The package has been extended to identify anomalous patterns inside the data as well.

Installation

Install openclean-pattern from the Python Package Index (PyPI) using pip with:

pip install openclean-pattern

Usage

The library comes with many predefined classes to support the pattern detection process.
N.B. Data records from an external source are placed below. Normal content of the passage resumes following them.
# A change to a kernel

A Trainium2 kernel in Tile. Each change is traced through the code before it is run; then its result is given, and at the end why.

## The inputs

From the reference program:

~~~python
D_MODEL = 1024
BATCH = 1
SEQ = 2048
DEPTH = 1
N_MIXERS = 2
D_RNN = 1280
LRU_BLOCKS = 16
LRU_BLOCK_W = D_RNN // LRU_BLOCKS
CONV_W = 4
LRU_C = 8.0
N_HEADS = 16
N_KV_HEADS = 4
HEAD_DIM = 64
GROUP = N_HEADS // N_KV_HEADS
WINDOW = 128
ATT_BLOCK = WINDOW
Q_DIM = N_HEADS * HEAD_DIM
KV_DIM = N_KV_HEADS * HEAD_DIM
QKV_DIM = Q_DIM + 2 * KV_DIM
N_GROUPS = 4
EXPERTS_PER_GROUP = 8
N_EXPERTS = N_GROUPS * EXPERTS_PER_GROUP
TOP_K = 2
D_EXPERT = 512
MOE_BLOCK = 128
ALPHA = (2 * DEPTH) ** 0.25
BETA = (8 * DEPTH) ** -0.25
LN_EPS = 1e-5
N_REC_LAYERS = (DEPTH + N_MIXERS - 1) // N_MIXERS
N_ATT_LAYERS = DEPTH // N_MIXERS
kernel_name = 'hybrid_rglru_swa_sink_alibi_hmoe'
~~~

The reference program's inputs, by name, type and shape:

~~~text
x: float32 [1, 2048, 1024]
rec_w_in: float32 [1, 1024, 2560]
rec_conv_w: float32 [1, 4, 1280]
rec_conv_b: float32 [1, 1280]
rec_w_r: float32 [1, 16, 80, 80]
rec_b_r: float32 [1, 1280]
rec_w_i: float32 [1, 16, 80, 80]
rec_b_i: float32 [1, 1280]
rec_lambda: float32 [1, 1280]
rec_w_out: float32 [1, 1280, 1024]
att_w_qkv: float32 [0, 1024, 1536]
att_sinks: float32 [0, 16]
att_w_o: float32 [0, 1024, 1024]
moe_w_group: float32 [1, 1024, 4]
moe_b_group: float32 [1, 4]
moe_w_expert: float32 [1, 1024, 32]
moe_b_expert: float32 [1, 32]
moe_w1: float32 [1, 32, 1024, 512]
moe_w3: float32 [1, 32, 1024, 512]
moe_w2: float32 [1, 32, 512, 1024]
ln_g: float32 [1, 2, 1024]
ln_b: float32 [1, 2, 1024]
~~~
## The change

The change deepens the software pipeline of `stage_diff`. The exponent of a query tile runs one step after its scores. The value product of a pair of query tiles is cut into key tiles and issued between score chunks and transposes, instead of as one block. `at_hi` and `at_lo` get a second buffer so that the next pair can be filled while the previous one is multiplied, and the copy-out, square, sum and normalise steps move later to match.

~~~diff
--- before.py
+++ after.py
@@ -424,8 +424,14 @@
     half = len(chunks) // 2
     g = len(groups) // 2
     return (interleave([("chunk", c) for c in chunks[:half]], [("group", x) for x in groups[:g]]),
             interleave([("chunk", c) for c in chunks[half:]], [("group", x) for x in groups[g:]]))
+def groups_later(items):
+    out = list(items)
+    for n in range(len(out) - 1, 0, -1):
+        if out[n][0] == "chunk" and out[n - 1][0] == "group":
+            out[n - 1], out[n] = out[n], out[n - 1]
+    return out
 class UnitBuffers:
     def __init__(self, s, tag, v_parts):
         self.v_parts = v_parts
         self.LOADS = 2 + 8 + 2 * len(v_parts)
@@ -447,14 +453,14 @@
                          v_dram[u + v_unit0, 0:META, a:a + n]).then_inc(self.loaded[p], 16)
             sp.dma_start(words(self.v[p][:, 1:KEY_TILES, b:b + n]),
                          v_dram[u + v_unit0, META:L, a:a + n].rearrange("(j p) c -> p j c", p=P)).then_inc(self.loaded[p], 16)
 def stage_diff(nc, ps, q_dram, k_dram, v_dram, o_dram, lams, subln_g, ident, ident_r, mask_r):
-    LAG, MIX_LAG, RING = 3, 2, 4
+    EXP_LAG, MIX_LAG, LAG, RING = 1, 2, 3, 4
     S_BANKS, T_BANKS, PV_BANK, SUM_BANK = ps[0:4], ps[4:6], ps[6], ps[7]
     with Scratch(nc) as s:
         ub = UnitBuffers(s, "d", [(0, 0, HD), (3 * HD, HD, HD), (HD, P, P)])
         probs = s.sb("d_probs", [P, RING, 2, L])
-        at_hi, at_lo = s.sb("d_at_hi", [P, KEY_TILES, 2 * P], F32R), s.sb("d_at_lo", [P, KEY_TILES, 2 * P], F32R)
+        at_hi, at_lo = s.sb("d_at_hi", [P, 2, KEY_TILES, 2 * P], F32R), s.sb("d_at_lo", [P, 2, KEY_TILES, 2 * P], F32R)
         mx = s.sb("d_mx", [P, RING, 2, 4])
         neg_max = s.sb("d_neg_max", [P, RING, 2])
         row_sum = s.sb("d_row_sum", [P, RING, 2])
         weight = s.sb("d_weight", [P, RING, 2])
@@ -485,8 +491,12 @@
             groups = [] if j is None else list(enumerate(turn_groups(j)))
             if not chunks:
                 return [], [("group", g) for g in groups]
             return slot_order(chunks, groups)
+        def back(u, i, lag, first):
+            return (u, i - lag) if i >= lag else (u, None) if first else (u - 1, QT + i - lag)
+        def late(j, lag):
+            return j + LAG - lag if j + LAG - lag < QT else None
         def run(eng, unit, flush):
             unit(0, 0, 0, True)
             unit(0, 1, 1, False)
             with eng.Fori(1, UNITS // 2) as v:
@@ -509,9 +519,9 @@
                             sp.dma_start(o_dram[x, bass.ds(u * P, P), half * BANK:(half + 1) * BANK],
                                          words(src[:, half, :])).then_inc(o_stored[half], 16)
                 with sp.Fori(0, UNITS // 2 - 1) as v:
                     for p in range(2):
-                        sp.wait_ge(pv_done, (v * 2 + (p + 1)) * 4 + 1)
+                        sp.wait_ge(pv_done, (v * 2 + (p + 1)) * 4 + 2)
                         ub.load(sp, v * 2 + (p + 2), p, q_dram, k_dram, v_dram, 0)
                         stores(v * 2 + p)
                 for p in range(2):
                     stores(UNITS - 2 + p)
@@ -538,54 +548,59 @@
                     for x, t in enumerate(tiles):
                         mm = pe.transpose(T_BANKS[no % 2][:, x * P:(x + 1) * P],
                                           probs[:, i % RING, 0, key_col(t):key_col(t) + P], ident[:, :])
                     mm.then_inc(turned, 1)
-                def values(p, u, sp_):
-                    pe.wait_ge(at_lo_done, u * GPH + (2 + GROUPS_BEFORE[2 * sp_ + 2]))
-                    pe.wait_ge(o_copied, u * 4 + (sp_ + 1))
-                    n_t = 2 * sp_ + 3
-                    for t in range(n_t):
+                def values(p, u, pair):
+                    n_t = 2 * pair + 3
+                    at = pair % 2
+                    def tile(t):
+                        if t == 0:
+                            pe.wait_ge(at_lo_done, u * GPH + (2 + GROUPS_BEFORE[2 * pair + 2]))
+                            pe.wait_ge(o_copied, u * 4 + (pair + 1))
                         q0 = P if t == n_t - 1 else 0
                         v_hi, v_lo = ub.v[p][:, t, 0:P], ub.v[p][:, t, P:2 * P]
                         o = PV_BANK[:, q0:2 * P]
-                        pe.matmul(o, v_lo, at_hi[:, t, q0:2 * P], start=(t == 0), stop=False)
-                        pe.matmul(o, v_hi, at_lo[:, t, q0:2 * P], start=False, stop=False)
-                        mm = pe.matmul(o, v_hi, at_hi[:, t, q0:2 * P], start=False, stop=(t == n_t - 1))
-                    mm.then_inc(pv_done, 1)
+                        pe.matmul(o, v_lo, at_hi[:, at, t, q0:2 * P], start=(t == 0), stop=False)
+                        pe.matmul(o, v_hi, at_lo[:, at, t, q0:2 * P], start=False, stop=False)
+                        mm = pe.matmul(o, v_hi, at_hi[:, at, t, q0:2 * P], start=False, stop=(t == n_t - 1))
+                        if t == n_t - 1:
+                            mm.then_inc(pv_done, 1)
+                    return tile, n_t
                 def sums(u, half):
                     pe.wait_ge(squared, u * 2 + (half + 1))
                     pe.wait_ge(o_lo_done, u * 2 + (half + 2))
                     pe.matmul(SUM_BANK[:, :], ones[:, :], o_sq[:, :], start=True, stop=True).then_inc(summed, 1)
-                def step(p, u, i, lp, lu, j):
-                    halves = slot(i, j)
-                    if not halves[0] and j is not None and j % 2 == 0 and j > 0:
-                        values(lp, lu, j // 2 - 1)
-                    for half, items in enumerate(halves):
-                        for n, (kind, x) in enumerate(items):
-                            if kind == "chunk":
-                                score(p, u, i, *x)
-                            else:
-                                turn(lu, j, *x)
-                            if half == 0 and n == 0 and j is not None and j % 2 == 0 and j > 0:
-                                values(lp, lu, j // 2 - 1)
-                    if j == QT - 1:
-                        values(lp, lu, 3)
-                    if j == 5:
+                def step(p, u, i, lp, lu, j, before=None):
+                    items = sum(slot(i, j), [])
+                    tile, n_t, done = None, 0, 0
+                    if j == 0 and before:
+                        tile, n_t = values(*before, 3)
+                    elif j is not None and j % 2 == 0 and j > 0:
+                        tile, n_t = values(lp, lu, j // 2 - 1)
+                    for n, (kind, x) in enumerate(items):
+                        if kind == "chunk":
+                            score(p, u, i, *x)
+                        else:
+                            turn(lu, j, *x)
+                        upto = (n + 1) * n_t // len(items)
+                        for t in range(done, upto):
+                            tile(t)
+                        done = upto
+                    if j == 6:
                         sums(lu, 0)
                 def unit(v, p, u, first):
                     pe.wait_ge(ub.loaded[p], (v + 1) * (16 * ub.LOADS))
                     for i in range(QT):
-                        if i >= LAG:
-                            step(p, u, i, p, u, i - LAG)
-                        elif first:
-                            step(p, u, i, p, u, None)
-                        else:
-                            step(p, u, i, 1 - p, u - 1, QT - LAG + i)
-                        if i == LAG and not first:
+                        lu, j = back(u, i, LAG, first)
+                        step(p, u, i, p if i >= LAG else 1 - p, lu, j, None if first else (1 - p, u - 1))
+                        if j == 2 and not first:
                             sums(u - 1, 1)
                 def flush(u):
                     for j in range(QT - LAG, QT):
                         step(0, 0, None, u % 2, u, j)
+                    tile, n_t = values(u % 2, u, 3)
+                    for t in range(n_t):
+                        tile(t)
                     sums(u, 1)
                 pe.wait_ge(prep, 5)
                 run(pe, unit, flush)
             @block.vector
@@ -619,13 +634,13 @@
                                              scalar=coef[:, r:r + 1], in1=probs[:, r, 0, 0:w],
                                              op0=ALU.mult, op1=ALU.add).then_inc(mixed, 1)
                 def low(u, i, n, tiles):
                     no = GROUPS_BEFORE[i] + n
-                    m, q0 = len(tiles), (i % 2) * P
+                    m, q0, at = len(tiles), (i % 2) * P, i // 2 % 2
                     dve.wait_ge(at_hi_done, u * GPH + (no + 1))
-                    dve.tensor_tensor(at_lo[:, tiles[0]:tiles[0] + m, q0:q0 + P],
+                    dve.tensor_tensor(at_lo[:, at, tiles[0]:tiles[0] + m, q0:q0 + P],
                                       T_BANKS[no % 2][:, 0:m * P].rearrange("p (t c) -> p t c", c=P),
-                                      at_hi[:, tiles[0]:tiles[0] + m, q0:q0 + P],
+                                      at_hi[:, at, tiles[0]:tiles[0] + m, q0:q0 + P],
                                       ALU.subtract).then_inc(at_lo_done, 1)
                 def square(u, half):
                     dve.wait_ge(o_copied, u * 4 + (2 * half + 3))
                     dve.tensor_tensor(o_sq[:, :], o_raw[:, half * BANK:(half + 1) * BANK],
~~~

One could use the OpencleanPatternFinder class or otherwise the general process should look similar to the following:

  1. Sample the column
    In case of very large dataset two Samplers have been added for the user’s convenience to help extract the distribution of the column:
    • RandomSampler: considers each item in the iterable equally probable to get selected

    • WeightedRandomSampler: takes a Counter of type {value:frequency} and creates a sample using the Counter distribution.

    • Distinct: selects only distinct rows

  2. Tokenize it to remove punctutation
    At this point TypeResolvers can also be injected to tokenize and encode in the same run instead of running it as a separate step 3:
    • RegexTokenizer: tokenizes using the default regex that breaks the row values into a list of tokens keeping the delimiters intact (unless a user provides a custom regex). It also changes the tokens to lower case letters. The user also has the option to define if they want to consider e.g. the string ‘a.b.c’ as delimited by the ‘.’ character or consider it as an abbreviation character and keep ‘abc’ intact.

    • DefaultTokenizer Follows the Regex Tokenizer process and the uses the DefaultTypeResolver to resolve token types.

  3. Resolve Types
    This stage converts the tokens to their Basic and Non-Basic representations:
    • BasicTypeResolver: converts the row into the above mentioned BasicTypes.

    • AdvancedTypeResolver: has numerous implementations and can be easily extended to add new AdvancedTypeResolver classes.
      • DateResolver

      • BusinessEntityResolver

      • AddressDesignatorResolver

      • GeoSpatialResolver

    • DefaultTypeResolver: does both Basic and Non-Basic type resolution by letting a user add Non-Basic interceptors before the Basic type resolution operation.

  4. Collect and/or Align
    Create groups of similar rows and align them:
    • Cluster: Collect similar tokenized rows by either clustering them using DBSCAN choosing a precomputed distance.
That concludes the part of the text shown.